Retype, word for word, each line between the lines holding "start, tiles_of, rows" and "y_rest(0, j, down_ps[:, j, :]).then_inc(y0_made, 1)", inclusive, and leave the rest of the data alone.

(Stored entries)
........

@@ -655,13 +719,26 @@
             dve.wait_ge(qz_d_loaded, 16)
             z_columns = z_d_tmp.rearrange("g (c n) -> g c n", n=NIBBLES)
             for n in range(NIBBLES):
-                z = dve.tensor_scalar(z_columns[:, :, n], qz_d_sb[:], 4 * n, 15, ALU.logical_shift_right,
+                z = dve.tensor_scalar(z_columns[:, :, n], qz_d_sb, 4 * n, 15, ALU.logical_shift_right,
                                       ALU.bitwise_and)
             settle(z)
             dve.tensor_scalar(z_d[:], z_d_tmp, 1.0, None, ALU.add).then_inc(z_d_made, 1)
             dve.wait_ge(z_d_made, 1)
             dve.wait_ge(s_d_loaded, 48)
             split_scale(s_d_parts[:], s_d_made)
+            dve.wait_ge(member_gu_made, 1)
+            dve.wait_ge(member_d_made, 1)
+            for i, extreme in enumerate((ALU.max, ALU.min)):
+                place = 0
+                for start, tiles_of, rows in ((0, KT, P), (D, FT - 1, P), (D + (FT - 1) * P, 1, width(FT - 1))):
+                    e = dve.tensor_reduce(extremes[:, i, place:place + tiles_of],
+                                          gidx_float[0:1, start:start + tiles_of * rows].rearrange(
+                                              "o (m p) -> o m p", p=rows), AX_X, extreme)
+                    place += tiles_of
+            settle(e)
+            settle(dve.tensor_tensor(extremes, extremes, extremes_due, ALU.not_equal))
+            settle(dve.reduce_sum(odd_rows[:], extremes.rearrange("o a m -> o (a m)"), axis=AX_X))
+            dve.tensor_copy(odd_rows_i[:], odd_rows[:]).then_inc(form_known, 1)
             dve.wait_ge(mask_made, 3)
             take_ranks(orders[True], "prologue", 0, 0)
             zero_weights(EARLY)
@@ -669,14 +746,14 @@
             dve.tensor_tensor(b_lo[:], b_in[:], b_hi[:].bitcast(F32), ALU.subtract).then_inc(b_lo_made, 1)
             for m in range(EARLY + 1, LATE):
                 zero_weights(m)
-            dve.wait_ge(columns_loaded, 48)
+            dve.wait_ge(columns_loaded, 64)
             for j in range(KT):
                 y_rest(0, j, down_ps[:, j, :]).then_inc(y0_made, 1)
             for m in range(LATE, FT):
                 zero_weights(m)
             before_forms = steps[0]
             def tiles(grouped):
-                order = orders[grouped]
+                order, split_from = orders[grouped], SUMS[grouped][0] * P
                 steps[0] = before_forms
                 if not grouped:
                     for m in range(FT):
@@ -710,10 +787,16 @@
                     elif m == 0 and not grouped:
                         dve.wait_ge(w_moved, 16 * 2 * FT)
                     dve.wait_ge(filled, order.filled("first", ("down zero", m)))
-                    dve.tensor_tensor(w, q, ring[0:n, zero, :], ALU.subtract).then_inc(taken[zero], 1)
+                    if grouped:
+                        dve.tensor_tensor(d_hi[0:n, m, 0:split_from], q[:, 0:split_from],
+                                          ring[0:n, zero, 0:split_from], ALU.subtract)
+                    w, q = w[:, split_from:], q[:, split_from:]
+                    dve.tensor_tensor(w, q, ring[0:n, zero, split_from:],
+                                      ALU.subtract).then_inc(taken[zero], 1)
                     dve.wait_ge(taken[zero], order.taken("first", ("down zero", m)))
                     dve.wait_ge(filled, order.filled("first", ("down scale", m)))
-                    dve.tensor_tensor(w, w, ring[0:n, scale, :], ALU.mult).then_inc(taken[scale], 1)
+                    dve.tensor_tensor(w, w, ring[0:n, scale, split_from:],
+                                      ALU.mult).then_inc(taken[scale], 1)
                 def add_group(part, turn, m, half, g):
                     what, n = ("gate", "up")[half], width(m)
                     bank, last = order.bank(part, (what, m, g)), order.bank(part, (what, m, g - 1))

........

### Completed exercise
+                for start, tiles_of, rows in ((0, KT, P), (D, FT - 1, P), (D + (FT - 1) * P, 1, width(FT - 1))):
+                    e = dve.tensor_reduce(extremes[:, i, place:place + tiles_of],
+                                          gidx_float[0:1, start:start + tiles_of * rows].rearrange(
+                                              "o (m p) -> o m p", p=rows), AX_X, extreme)
+                    place += tiles_of
+            settle(e)
+            settle(dve.tensor_tensor(extremes, extremes, extremes_due, ALU.not_equal))
+            settle(dve.reduce_sum(odd_rows[:], extremes.rearrange("o a m -> o (a m)"), axis=AX_X))
+            dve.tensor_copy(odd_rows_i[:], odd_rows[:]).then_inc(form_known, 1)
             dve.wait_ge(mask_made, 3)
             take_ranks(orders[True], "prologue", 0, 0)
             zero_weights(EARLY)
@@ -669,14 +746,14 @@
             dve.tensor_tensor(b_lo[:], b_in[:], b_hi[:].bitcast(F32), ALU.subtract).then_inc(b_lo_made, 1)
             for m in range(EARLY + 1, LATE):
                 zero_weights(m)
-            dve.wait_ge(columns_loaded, 48)
+            dve.wait_ge(columns_loaded, 64)
             for j in range(KT):
                 y_rest(0, j, down_ps[:, j, :]).then_inc(y0_made, 1)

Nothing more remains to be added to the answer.